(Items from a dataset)
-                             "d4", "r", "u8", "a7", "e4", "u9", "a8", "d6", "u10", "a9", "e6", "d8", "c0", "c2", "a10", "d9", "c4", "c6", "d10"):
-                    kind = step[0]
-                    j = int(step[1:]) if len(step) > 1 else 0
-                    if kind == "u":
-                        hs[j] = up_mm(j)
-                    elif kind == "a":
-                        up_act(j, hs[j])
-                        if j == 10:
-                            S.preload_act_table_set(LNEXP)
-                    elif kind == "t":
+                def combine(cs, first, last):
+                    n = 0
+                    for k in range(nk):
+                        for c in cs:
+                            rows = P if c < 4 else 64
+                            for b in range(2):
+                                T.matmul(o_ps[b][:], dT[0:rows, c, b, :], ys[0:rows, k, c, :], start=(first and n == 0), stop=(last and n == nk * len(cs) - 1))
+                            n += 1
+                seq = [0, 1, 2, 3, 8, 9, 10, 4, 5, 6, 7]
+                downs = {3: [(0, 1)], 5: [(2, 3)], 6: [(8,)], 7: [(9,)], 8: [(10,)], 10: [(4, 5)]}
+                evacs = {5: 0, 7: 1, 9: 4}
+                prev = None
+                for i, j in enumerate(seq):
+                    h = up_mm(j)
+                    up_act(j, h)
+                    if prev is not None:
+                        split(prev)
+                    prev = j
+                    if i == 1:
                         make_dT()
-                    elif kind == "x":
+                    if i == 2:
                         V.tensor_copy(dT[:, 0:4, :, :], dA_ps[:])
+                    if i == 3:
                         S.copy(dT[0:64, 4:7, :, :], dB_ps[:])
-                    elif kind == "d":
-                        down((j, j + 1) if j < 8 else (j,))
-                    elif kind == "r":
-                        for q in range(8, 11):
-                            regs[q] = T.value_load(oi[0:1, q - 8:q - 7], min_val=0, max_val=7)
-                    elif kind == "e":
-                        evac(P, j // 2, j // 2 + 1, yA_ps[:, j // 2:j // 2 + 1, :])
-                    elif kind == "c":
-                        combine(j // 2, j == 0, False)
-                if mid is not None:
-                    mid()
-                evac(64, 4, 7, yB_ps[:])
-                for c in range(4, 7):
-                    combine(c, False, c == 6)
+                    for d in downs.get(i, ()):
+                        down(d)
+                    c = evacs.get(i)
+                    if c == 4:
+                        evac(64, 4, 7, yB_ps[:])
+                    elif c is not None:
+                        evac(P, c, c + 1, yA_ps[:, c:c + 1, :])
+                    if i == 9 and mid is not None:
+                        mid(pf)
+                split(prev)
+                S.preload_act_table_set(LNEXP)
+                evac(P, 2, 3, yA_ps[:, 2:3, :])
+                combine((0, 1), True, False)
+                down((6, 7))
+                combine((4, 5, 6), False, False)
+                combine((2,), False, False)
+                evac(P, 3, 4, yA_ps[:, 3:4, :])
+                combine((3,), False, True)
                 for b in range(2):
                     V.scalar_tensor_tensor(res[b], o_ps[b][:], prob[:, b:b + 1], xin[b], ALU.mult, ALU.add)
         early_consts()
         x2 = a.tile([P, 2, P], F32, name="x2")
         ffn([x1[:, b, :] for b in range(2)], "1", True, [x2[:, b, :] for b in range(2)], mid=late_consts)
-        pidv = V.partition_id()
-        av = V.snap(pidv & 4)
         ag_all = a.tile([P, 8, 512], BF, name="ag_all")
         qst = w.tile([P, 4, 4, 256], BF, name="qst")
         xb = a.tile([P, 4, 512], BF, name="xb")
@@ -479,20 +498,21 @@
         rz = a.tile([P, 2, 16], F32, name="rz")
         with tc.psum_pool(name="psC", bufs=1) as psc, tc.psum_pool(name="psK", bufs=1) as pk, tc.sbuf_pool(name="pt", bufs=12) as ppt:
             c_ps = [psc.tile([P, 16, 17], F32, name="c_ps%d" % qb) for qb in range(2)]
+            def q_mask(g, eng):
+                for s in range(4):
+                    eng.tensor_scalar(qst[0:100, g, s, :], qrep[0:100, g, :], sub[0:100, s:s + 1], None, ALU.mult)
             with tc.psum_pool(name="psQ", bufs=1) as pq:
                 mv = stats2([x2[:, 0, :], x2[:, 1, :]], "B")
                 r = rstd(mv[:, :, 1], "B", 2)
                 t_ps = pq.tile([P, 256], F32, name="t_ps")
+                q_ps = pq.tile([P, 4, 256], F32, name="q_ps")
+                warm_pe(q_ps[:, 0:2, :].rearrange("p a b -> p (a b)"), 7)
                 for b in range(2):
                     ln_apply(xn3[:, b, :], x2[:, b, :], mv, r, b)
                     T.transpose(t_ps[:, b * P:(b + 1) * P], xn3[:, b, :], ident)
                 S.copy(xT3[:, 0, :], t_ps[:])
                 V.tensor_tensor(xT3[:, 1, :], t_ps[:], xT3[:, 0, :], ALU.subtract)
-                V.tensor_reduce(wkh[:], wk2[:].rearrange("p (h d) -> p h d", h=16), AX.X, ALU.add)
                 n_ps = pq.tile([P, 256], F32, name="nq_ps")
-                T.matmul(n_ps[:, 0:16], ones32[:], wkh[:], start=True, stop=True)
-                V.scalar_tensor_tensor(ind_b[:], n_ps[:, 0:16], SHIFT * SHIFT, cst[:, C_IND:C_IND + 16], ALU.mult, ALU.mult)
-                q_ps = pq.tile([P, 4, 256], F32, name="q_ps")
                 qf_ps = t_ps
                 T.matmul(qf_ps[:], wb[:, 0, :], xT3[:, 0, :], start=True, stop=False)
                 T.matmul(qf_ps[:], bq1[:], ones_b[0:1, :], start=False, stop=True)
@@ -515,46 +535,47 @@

### Activity
Copy all of the data above, character for character.

### Exercise output
-                             "d4", "r", "u8", "a7", "e4", "u9", "a8", "d6", "u10", "a9", "e6", "d8", "c0", "c2", "a10", "d9", "c4", "c6", "d10"):
-                    kind = step[0]
-                    j = int(step[1:]) if len(step) > 1 else 0
-                    if kind == "u":
-                        hs[j] = up_mm(j)
-                    elif kind == "a":
-                        up_act(j, hs[j])
-                        if j == 10:
-                            S.preload_act_table_set(LNEXP)
-                    elif kind == "t":
+                def combine(cs, first, last):
+                    n = 0
+                    for k in range(nk):
+                        for c in cs:
+                            rows = P if c < 4 else 64
+                            for b in range(2):
+                                T.matmul(o_ps[b][:], dT[0:rows, c, b, :], ys[0:rows, k, c, :], start=(first and n == 0), stop=(last and n == nk * len(cs) - 1))
+                            n += 1
+                seq = [0, 1, 2, 3, 8, 9, 10, 4, 5, 6, 7]
+                downs = {3: [(0, 1)], 5: [(2, 3)], 6: [(8,)], 7: [(9,)], 8: [(10,)], 10: [(4, 5)]}
+                evacs = {5: 0, 7: 1, 9: 4}
+                prev = None
+                for i, j in enumerate(seq):
+                    h = up_mm(j)
+                    up_act(j, h)
+                    if prev is not None:
+                        split(prev)
+                    prev = j
+                    if i == 1:
                         make_dT()
-                    elif kind == "x":
+                    if i == 2:
                         V.tensor_copy(dT[:, 0:4, :, :], dA_ps[:])
+                    if i == 3:
                         S.copy(dT[0:64, 4:7, :, :], dB_ps[:])
-                    elif kind == "d":
-                        down((j, j + 1) if j < 8 else (j,))
-                    elif kind == "r":
-                        for q in range(8, 11):
-                            regs[q] = T.value_load(oi[0:1, q - 8:q - 7], min_val=0, max_val=7)
-                    elif kind == "e":
-                        evac(P, j // 2, j // 2 + 1, yA_ps[:, j // 2:j // 2 + 1, :])
-                    elif kind == "c":
-                        combine(j // 2, j == 0, False)
-                if mid is not None:
-                    mid()
-                evac(64, 4, 7, yB_ps[:])
-                for c in range(4, 7):
-                    combine(c, False, c == 6)
+                    for d in downs.get(i, ()):
+                        down(d)
+                    c = evacs.get(i)
+                    if c == 4:
+                        evac(64, 4, 7, yB_ps[:])
+                    elif c is not None:
+                        evac(P, c, c + 1, yA_ps[:, c:c + 1, :])
+                    if i == 9 and mid is not None:
+                        mid(pf)
+                split(prev)
+                S.preload_act_table_set(LNEXP)
+                evac(P, 2, 3, yA_ps[:, 2:3, :])
+                combine((0, 1), True, False)
+                down((6, 7))
+                combine((4, 5, 6), False, False)
+                combine((2,), False, False)
+                evac(P, 3, 4, yA_ps[:, 3:4, :])
+                combine((3,), False, True)
                 for b in range(2):
                     V.scalar_tensor_tensor(res[b], o_ps[b][:], prob[:, b:b + 1], xin[b], ALU.mult, ALU.add)
         early_consts()
         x2 = a.tile([P, 2, P], F32, name="x2")
         ffn([x1[:, b, :] for b in range(2)], "1", True, [x2[:, b, :] for b in range(2)], mid=late_consts)
-        pidv = V.partition_id()
-        av = V.snap(pidv & 4)
         ag_all = a.tile([P, 8, 512], BF, name="ag_all")
         qst = w.tile([P, 4, 4, 256], BF, name="qst")
         xb = a.tile([P, 4, 512], BF, name="xb")
@@ -479,20 +498,21 @@
         rz = a.tile([P, 2, 16], F32, name="rz")
         with tc.psum_pool(name="psC", bufs=1) as psc, tc.psum_pool(name="psK", bufs=1) as pk, tc.sbuf_pool(name="pt", bufs=12) as ppt:
             c_ps = [psc.tile([P, 16, 17], F32, name="c_ps%d" % qb) for qb in range(2)]
+            def q_mask(g, eng):
+                for s in range(4):
+                    eng.tensor_scalar(qst[0:100, g, s, :], qrep[0:100, g, :], sub[0:100, s:s + 1], None, ALU.mult)
             with tc.psum_pool(name="psQ", bufs=1) as pq:
                 mv = stats2([x2[:, 0, :], x2[:, 1, :]], "B")
                 r = rstd(mv[:, :, 1], "B", 2)
                 t_ps = pq.tile([P, 256], F32, name="t_ps")
+                q_ps = pq.tile([P, 4, 256], F32, name="q_ps")
+                warm_pe(q_ps[:, 0:2, :].rearrange("p a b -> p (a b)"), 7)
                 for b in range(2):
                     ln_apply(xn3[:, b, :], x2[:, b, :], mv, r, b)
                     T.transpose(t_ps[:, b * P:(b + 1) * P], xn3[:, b, :], ident)
                 S.copy(xT3[:, 0, :], t_ps[:])
                 V.tensor_tensor(xT3[:, 1, :], t_ps[:], xT3[:, 0, :], ALU.subtract)
-                V.tensor_reduce(wkh[:], wk2[:].rearrange("p (h d) -> p h d", h=16), AX.X, ALU.add)
                 n_ps = pq.tile([P, 256], F32, name="nq_ps")
-                T.matmul(n_ps[:, 0:16], ones32[:], wkh[:], start=True, stop=True)
-                V.scalar_tensor_tensor(ind_b[:], n_ps[:, 0:16], SHIFT * SHIFT, cst[:, C_IND:C_IND + 16], ALU.mult, ALU.mult)
-                q_ps = pq.tile([P, 4, 256], F32, name="q_ps")
                 qf_ps = t_ps
                 T.matmul(qf_ps[:], wb[:, 0, :], xT3[:, 0, :], start=True, stop=False)
                 T.matmul(qf_ps[:], bq1[:], ones_b[0:1, :], start=False, stop=True)
@@ -515,46 +535,47 @@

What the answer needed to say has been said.